What open source systems management tools are out there to help manage a virtual data center?
Open source systems management risks are relatively low. It is important to choose the right product that will manage the infrastructure best. It is also important to train staff to use the tools. I've been in Tivoli shops that could do anything and everything with Tivoli, and on others where it was hated -- the difference in these cases being the amount of expertise present and training provided. The same applies to Zenoss, Groundwork, etc. There's a lot of hype to worry about, as well.
Virtualization's biggest risk is the "all the eggs in a few baskets" concern. However, this is not really a concern to IT Managers with any significant degree of experience. Building in the appropriate redundancy to your network, physical, and virtual systems is crucial. Other than the higher damage potential of hardware fault, the risks of virtualized servers are actually less than physical servers. The portability and hardware-agnosticism of guests makes moving hardware platforms a breeze compared to the old "backup-build-lay OS down-lay apps down-restore" method of changing servers. What are the rewards?
For open source systems management, the real rewards are in reduced costs, and a lack of vendor-lock. Also, those organizations willing to become active in an open source systems management project will gain an ability to steer the development of the product to match the needs of the business far beyond what can be driven in a traditional proprietary vendor model.
For virtualization, there are many benefits -- disaster recovery is eased when you don't have individual servers dependent on hardware. Backup becomes as easy as a snapshot. Provisioning new server resources goes from taking weeks to taking days (if not down to just hours!). Hardware acquisitions are reduced. Electrical bills are reduced. The number of hardware problems go down. Servers are consolidated. Do data center managers need to be concerned about data center sprawl?
Virtual sprawl is no more serious a threat than physical sprawl. Virtual sprawl adds a layer of complexity in tracking which host systems are the "homes" to which guests, and it adds a security layer in keeping unauthorized personnel from creating "gray-box" guests. However, virtualizing mitigates aspects of physical sprawl that are equally complex, such as power and cooling concerns, space issues, and even many networking concerns. For the work it takes to manage virtual sprawl, much more work is actually saved in avoiding physical sprawl.
That said, sprawl is an issue that needs to be addressed, and to avoid sprawl becoming a problem, IT managers should always maintain adequate documentation, and the initial virtualization project should consider sprawl during the design phase. For those shops where virtualization has been introduced without a formalized process, going back and documenting the architecture, as well as tuning it to meet the challenge of virtual sprawl, is a significant step forward in maximizing the value of virtualization.
This documentation can often be produced by systems management tools either within the product (such as VMware's VirtualCenter) or outside in systems management software. What about hardware decisions -- should data center managers be considering scale-up instead of scale-out?

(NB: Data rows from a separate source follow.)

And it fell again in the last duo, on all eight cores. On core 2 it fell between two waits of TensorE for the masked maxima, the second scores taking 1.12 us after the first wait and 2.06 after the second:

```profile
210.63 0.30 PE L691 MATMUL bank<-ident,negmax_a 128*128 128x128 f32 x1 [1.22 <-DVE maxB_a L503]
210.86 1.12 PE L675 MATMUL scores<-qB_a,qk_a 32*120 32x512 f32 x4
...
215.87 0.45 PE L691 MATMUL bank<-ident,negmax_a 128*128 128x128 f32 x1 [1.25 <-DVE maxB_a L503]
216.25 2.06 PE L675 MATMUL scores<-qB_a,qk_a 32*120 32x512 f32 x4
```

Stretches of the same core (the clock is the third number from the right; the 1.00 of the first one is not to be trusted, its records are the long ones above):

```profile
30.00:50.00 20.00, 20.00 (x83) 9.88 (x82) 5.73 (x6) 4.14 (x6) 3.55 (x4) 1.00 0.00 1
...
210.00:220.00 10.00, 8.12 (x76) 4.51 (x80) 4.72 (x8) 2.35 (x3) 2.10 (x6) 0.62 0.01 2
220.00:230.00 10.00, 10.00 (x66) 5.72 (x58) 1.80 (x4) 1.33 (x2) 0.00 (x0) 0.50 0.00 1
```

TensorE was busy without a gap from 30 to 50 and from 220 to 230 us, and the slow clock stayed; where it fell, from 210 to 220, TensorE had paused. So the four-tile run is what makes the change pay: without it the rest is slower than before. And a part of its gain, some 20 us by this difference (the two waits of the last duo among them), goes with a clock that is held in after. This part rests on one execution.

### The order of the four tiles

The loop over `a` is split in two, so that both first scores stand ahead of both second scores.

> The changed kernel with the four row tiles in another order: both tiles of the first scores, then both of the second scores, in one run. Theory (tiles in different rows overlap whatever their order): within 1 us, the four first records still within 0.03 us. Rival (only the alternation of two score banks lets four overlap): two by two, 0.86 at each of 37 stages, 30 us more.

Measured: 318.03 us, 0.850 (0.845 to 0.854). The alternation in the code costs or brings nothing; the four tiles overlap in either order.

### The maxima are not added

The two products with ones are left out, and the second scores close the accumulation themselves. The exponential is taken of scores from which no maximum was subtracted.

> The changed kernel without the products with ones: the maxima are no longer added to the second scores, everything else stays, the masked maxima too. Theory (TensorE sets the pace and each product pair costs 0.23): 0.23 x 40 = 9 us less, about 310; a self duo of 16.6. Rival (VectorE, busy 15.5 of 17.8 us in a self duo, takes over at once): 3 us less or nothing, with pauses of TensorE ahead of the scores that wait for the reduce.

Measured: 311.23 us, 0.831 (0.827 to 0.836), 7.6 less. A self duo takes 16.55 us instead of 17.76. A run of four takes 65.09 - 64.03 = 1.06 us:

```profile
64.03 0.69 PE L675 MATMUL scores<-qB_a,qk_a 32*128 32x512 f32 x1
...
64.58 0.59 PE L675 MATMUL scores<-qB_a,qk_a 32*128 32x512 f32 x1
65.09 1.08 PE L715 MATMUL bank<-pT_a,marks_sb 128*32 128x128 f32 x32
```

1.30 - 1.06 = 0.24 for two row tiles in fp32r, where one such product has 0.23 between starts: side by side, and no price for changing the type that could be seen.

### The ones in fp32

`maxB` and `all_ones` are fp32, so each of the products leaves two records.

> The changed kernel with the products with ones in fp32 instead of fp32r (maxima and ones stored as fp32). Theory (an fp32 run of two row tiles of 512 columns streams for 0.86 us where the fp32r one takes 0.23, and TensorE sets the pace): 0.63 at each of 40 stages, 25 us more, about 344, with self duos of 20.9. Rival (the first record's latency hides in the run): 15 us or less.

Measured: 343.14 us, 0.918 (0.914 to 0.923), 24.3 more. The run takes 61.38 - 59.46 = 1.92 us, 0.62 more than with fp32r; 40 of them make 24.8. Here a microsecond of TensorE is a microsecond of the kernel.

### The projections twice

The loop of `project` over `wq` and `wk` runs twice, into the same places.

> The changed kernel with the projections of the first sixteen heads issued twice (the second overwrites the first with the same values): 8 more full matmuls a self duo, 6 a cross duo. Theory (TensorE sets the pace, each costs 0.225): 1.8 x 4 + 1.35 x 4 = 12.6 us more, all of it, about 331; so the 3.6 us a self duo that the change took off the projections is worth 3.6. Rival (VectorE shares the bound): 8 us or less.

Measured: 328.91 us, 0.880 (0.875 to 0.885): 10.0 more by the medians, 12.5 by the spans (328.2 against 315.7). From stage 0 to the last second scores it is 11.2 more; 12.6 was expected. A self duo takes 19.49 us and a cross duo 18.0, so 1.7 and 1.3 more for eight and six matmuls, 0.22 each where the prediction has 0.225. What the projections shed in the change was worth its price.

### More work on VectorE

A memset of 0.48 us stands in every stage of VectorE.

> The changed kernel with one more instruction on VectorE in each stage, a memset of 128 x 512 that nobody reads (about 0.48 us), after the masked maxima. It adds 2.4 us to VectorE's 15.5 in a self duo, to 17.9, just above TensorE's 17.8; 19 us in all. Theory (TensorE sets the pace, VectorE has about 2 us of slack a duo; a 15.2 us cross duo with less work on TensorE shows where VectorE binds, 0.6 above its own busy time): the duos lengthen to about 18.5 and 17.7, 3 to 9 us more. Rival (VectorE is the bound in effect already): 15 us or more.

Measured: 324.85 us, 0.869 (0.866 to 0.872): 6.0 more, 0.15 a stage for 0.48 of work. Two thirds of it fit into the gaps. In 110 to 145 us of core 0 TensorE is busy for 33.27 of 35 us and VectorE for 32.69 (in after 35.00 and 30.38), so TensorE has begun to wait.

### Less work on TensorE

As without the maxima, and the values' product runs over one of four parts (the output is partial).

I personally prefer a scaled-up approach because there is a reduction in ongoing costs, such as power, space, cooling, and physical maintenance. Also, the complexity factor is reduced when there is less hardware to manage. An exception to that would be data centers without existing centralized storage -- the initial acquisition becomes more expensive in scale-up operations if a SAN infrastructure is not already in place.
Scale-out can work for a time, but in the end, having ten servers at $20,000 (or even $30,000!) each vs. 100 servers at $4,000 each is a big difference in cost, not to mention time spent on management and on controlling sprawl.